TASK TO COMPLETE: Print every record below exactly as written.
———
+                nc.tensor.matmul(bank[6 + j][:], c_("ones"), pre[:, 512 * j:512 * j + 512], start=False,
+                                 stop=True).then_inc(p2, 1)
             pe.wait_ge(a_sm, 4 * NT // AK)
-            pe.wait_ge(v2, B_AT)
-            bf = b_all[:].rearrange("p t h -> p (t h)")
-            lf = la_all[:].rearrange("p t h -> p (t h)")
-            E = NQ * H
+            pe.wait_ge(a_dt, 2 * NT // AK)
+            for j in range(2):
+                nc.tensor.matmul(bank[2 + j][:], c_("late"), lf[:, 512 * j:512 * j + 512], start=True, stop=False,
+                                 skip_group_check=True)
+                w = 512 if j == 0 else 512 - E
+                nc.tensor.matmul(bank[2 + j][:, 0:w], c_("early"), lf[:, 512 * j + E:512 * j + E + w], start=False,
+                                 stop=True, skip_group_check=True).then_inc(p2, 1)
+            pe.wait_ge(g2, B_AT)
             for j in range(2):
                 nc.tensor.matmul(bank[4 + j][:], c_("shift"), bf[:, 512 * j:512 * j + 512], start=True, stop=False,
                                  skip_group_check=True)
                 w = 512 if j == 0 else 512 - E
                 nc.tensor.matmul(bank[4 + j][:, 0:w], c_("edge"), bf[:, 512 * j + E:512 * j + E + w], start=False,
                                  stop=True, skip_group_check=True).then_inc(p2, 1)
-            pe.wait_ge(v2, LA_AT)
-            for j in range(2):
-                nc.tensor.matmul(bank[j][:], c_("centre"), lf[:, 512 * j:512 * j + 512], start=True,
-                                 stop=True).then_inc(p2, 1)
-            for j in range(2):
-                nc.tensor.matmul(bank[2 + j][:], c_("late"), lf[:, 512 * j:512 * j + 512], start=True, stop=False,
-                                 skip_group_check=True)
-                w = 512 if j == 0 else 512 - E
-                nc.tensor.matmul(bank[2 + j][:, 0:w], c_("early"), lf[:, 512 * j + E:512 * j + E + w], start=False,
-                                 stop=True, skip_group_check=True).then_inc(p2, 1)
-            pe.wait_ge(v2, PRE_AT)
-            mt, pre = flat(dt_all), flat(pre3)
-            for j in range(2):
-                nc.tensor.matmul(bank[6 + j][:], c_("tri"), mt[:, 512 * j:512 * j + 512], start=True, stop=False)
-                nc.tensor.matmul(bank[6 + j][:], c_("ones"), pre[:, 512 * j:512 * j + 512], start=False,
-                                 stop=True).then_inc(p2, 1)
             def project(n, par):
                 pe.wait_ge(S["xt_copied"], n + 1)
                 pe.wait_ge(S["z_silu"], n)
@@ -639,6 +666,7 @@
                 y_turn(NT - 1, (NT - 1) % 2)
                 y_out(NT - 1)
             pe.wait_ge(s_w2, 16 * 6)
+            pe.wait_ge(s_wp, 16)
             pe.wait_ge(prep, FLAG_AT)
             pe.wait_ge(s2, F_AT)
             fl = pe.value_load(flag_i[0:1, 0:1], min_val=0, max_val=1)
———
RESPONSE AREA:
+                nc.tensor.matmul(bank[6 + j][:], c_("ones"), pre[:, 512 * j:512 * j + 512], start=False,
+                                 stop=True).then_inc(p2, 1)
             pe.wait_ge(a_sm, 4 * NT // AK)
-            pe.wait_ge(v2, B_AT)
-            bf = b_all[:].rearrange("p t h -> p (t h)")
-            lf = la_all[:].rearrange("p t h -> p (t h)")
-            E = NQ * H
+            pe.wait_ge(a_dt, 2 * NT // AK)
+            for j in range(2):
+                nc.tensor.matmul(bank[2 + j][:], c_("late"), lf[:, 512 * j:512 * j + 512], start=True, stop=False,
+                                 skip_group_check=True)
+                w = 512 if j == 0 else 512 - E
+                nc.tensor.matmul(bank[2 + j][:, 0:w], c_("early"), lf[:, 512 * j + E:512 * j + E + w], start=False,
+                                 stop=True, skip_group_check=True).then_inc(p2, 1)
+            pe.wait_ge(g2, B_AT)
             for j in range(2):
                 nc.tensor.matmul(bank[4 + j][:], c_("shift"), bf[:, 512 * j:512 * j + 512], start=True, stop=False,
                                  skip_group_check=True)
                 w = 512 if j == 0 else 512 - E
                 nc.tensor.matmul(bank[4 + j][:, 0:w], c_("edge"), bf[:, 512 * j + E:512 * j + E + w], start=False,
                                  stop=True, skip_group_check=True).then_inc(p2, 1)
-            pe.wait_ge(v2, LA_AT)
-            for j in range(2):
-                nc.tensor.matmul(bank[j][:], c_("centre"), lf[:, 512 * j:512 * j + 512], start=True,
-                                 stop=True).then_inc(p2, 1)
-            for j in range(2):
-                nc.tensor.matmul(bank[2 + j][:], c_("late"), lf[:, 512 * j:512 * j + 512], start=True, stop=False,
-                                 skip_group_check=True)
-                w = 512 if j == 0 else 512 - E
-                nc.tensor.matmul(bank[2 + j][:, 0:w], c_("early"), lf[:, 512 * j + E:512 * j + E + w], start=False,
-                                 stop=True, skip_group_check=True).then_inc(p2, 1)
-            pe.wait_ge(v2, PRE_AT)
-            mt, pre = flat(dt_all), flat(pre3)
-            for j in range(2):
-                nc.tensor.matmul(bank[6 + j][:], c_("tri"), mt[:, 512 * j:512 * j + 512], start=True, stop=False)
-                nc.tensor.matmul(bank[6 + j][:], c_("ones"), pre[:, 512 * j:512 * j + 512], start=False,
-                                 stop=True).then_inc(p2, 1)
             def project(n, par):
                 pe.wait_ge(S["xt_copied"], n + 1)
                 pe.wait_ge(S["z_silu"], n)
@@ -639,6 +666,7 @@
                 y_turn(NT - 1, (NT - 1) % 2)
                 y_out(NT - 1)
             pe.wait_ge(s_w2, 16 * 6)
+            pe.wait_ge(s_wp, 16)
             pe.wait_ge(prep, FLAG_AT)
             pe.wait_ge(s2, F_AT)
             fl = pe.value_load(flag_i[0:1, 0:1], min_val=0, max_val=1)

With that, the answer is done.